补充数字内容在文本中可用。在健康怀孕期间,葡萄糖和氧气的可用性对于胎儿的生长和健康至关重要。然而,在并发胎儿生长受限 (FGR) 的人类妊娠中,底物递送和胎儿摄取如何受到影响仍然未知。在这里,我们表明人类 FGR 胎儿对氧气和葡萄糖的脐带吸收显着减少。在 30 次健康足月和 32 次 FGR 人类妊娠中,在选择性剖腹产时采集脐带容积流量 (Qumb) 和平行脐静脉 (uv) 和动脉 (ua) 血样,以计算胎儿葡萄糖和氧气摄取量,作为 Qumb · Δ (uv− ua) 差异。FGR 妊娠期脐血流量显着降低(-63%;P<0.001),但对胎儿体重标准化时则不然。FGR 妊娠的脐带氧输送和吸收显着降低,无论是绝对值(输送:-78%;吸收:-78%)还是正常化(输送:-50%;吸收:-48%)胎儿体重(所有 P <0.001)。脐带葡萄糖绝对递送和摄取显着降低(递送:-68%;摄取:-72%),但当针对胎儿体重标准化时,仅葡萄糖摄取降低(-30%;P<0.05)。在 FGR 妊娠中,葡萄糖/氧商数显着增加(+100%;P<0.05),而葡萄糖清除率显着降低(71%;P<0.001)(均 P<0.05)。FGR 妊娠中的人类胎儿触发代偿机制以降低其代谢率,匹配底物消耗相对于氧气输送的比例作为复杂妊娠期间的生存策略。
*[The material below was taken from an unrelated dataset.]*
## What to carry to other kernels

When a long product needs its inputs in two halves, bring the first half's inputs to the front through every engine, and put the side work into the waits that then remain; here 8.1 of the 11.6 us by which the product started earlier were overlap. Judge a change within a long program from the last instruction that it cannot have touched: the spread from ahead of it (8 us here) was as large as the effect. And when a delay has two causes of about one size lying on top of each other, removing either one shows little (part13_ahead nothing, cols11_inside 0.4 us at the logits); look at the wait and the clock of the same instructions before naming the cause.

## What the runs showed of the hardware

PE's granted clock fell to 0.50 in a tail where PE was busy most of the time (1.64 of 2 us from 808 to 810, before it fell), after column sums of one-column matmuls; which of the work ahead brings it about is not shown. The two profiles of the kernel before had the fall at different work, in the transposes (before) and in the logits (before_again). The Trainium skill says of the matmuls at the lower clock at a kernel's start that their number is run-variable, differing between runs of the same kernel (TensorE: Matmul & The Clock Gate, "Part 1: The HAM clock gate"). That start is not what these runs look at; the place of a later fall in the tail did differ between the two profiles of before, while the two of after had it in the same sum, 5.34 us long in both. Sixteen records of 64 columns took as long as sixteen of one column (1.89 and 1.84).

均作为胎儿体重的绝对值(分娩:-78%;摄取:-78%)和标准化(分娩:-50%;摄取:-48%)(所有 P<0.001)。脐带葡萄糖绝对递送和摄取显着降低(递送:-68%;摄取:-72%),但当针对胎儿体重标准化时,仅葡萄糖摄取降低(-30%;P<0.05)。在 FGR 妊娠中,葡萄糖/氧商数显着增加(+100%;P<0.05),而葡萄糖清除率显着降低(71%;P<0.001)(均 P<0.05)。FGR 妊娠中的人类胎儿触发代偿机制以降低其代谢率,匹配底物消耗相对于氧气输送的比例作为复杂妊娠期间的生存策略。均作为胎儿体重的绝对值(分娩:-78%;摄取:-78%)和标准化(分娩:-50%;摄取:-48%)(所有 P<0.001)。脐带葡萄糖绝对递送和摄取显着降低(递送:-68%;摄取:-72%),但当针对胎儿体重标准化时,仅葡萄糖摄取降低(-30%;P<0.05)。在 FGR 妊娠中,葡萄糖/氧商数显着增加(+100%;P<0.05),而葡萄糖清除率显着降低(71%;P<0.001)(均 P<0.05)。FGR 妊娠中的人类胎儿触发代偿机制以降低其代谢率,匹配底物消耗相对于氧气输送的比例作为复杂妊娠期间的生存策略。0.001)。脐带葡萄糖绝对递送和摄取显着降低(递送:-68%;摄取:-72%),但当针对胎儿体重标准化时,仅葡萄糖摄取降低(-30%;P<0.05)。在 FGR 妊娠中,葡萄糖/氧商数显着增加(+100%;P<0.05),而葡萄糖清除率显着降低(71%;P<0.001)(均 P<0.05)。FGR 妊娠中的人类胎儿触发代偿机制以降低其代谢率,匹配底物消耗相对于氧气输送的比例作为复杂妊娠期间的生存策略。0.001)。脐带葡萄糖绝对递送和摄取显着降低(递送:-68%;摄取:-72%),但当针对胎儿体重标准化时,仅葡萄糖摄取降低(-30%;P<0.05)。在 FGR 妊娠中,葡萄糖/氧商数显着增加(+100%;P<0.05),而葡萄糖清除率显着降低(71%;P<0.001)(均 P<0.05)。FGR 妊娠中的人类胎儿触发代偿机制以降低其代谢率,匹配底物消耗相对于氧气输送的比例作为复杂妊娠期间的生存策略。在 FGR 妊娠中,葡萄糖/氧商数显着增加(+100%;P<0.05),而葡萄糖清除率显着降低(71%;P<0.001)(均 P<0.05)。FGR 妊娠中的人类胎儿触发代偿机制以降低其代谢率,匹配底物消耗相对于氧气输送的比例作为复杂妊娠期间的生存策略。在 FGR 妊娠中,葡萄糖/氧商数显着增加(+100%;P<0.05),而葡萄糖清除率显着降低(71%;P<0.001)(均 P<0.05)。FGR 妊娠中的人类胎儿触发代偿机制以降低其代谢率,匹配底物消耗相对于氧气输送的比例作为复杂妊娠期间的生存策略。